Yu T Z, Ma C T
Laboratory of Cardiovascular Physiology, Hunan Medical University, Changsha 410078.
Zhongguo Ying Yong Sheng Li Xue Za Zhi. 2001 Feb;17(1):58-60.
To investigate the effects of hypoxia on the proliferation of different diameter intra-pulmonary artery smooth muscle cells (PASMCs), and to study the possible signal transduction pathway in proliferation caused by hypoxia.
PASMCs were isolated from three different size of pulmonary arteries (>1 000 microm, 500-800 microm, 300-400 microm diameter) and cultured separately. 3H-TdR incorporation and cell number were used to measure cell proliferation.

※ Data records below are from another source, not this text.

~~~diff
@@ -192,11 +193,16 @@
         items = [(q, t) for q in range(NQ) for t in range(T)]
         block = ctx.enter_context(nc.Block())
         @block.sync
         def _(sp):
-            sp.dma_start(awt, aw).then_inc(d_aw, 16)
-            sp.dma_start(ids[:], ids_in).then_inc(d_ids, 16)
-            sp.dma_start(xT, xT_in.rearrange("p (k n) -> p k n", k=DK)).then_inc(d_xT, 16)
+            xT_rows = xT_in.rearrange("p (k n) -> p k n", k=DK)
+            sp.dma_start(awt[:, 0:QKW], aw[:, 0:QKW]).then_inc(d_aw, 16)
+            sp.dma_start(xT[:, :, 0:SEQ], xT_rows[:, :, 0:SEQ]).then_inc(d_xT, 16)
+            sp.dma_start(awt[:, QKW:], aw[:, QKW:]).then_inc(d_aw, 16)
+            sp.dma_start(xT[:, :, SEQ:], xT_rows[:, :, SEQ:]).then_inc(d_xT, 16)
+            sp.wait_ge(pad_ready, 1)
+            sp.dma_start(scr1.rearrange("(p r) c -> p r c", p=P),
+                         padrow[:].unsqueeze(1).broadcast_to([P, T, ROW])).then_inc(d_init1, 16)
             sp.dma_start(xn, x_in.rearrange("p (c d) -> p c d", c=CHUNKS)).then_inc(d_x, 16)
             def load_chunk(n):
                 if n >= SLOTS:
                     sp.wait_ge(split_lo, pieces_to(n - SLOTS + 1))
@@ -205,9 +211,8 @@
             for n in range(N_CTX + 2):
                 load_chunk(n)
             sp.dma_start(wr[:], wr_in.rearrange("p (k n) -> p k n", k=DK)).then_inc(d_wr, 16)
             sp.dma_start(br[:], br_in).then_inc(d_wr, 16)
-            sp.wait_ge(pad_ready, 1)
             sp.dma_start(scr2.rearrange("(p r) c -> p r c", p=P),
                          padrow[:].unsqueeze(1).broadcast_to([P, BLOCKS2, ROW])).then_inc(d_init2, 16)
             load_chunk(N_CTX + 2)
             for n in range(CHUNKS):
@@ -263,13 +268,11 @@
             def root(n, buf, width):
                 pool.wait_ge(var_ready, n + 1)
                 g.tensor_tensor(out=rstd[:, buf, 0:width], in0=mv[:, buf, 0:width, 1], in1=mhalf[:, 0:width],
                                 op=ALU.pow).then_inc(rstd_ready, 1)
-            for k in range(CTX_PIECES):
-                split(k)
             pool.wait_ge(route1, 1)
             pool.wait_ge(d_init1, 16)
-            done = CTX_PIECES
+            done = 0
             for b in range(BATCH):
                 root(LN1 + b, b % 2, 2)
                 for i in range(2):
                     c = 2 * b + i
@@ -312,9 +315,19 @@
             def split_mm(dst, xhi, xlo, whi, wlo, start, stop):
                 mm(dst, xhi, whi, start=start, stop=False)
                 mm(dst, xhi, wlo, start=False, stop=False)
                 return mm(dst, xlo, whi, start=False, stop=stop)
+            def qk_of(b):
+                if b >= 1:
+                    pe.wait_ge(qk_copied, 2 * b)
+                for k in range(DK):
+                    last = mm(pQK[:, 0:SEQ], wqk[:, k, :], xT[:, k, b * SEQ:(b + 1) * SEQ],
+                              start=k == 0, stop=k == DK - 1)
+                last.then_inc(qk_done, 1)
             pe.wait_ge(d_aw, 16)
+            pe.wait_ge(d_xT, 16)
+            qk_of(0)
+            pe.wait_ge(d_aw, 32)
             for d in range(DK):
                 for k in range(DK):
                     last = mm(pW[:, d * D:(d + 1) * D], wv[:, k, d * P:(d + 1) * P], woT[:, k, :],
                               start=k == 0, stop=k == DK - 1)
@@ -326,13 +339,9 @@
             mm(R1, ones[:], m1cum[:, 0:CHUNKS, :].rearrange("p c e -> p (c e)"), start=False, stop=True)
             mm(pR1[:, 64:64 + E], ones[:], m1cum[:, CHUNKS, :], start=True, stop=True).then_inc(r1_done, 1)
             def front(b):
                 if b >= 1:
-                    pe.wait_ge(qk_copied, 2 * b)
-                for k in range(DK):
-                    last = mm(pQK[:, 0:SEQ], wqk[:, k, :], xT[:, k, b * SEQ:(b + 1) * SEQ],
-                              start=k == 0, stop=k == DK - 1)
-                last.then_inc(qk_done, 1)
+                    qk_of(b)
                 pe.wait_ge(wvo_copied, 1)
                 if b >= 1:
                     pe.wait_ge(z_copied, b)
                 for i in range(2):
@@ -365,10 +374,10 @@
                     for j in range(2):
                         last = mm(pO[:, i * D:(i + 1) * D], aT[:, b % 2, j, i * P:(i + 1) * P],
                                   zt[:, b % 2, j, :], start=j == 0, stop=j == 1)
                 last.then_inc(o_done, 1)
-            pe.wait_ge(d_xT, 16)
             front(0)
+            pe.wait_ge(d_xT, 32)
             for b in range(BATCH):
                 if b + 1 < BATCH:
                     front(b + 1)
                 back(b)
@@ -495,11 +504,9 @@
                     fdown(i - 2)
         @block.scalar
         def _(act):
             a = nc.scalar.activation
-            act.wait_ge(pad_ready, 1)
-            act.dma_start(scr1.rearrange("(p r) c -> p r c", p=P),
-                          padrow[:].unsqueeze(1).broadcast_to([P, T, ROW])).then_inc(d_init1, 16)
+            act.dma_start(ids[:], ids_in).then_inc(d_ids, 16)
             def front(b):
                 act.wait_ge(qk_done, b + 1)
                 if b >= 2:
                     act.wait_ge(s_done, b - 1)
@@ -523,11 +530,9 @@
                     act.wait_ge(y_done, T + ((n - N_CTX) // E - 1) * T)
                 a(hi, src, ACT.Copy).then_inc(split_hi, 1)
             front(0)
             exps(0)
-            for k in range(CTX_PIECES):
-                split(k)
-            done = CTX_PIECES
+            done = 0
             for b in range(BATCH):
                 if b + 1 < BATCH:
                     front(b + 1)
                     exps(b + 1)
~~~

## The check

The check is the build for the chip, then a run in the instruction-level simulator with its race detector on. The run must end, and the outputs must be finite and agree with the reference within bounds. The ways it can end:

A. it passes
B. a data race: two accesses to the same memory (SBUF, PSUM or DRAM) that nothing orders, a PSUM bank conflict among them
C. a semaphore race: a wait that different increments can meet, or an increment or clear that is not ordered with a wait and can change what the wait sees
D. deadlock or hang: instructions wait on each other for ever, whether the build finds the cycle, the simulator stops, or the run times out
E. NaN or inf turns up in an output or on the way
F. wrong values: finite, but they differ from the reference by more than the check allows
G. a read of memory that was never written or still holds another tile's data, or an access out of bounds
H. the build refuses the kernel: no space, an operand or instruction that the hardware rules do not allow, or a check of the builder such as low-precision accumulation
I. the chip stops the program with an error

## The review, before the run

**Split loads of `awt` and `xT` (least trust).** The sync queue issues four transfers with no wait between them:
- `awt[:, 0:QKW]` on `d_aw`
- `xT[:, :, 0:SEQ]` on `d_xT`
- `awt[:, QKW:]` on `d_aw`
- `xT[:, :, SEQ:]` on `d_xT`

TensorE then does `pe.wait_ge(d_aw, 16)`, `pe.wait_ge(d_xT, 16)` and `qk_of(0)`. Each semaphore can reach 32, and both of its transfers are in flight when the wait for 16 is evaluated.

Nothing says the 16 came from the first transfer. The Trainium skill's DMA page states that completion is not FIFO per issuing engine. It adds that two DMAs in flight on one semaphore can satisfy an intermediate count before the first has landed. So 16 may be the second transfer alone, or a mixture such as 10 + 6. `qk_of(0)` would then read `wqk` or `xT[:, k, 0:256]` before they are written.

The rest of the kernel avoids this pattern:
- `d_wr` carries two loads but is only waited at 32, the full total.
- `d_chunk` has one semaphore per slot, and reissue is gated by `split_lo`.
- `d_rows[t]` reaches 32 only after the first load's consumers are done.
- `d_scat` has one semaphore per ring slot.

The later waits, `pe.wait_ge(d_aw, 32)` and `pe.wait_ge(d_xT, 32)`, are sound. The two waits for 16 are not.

3H-TdR incorporation and cell number of PASMCs from three sizes of pulmonary artery (> 1 000 microm, 500-800 microm, 800-400 microm diameter) increased 23.5% and 11.1%, 60.0% and 33.8%, 141.4% and 52.0%, respectively. Calcium antagonist (verapamil), PKC inhibitor (staurosporine), and Na(+)-H+ exchange inhibitor (amiloride) were used in PASMCs isolated from 300-400 microm diameter pulmonary artery. The results showed that verapamil, staurosporine and amiloride could notably block hypoxia-induced increase 3H-TdR incorporation and cell number.
Proliferation of pulmonary artery smooth muscle cell responded to hypoxia differently according to the artery size; activation of calcium channel, PKC and Na(+)-H+ exchange might mediate the proliferation initiated by hypoxia.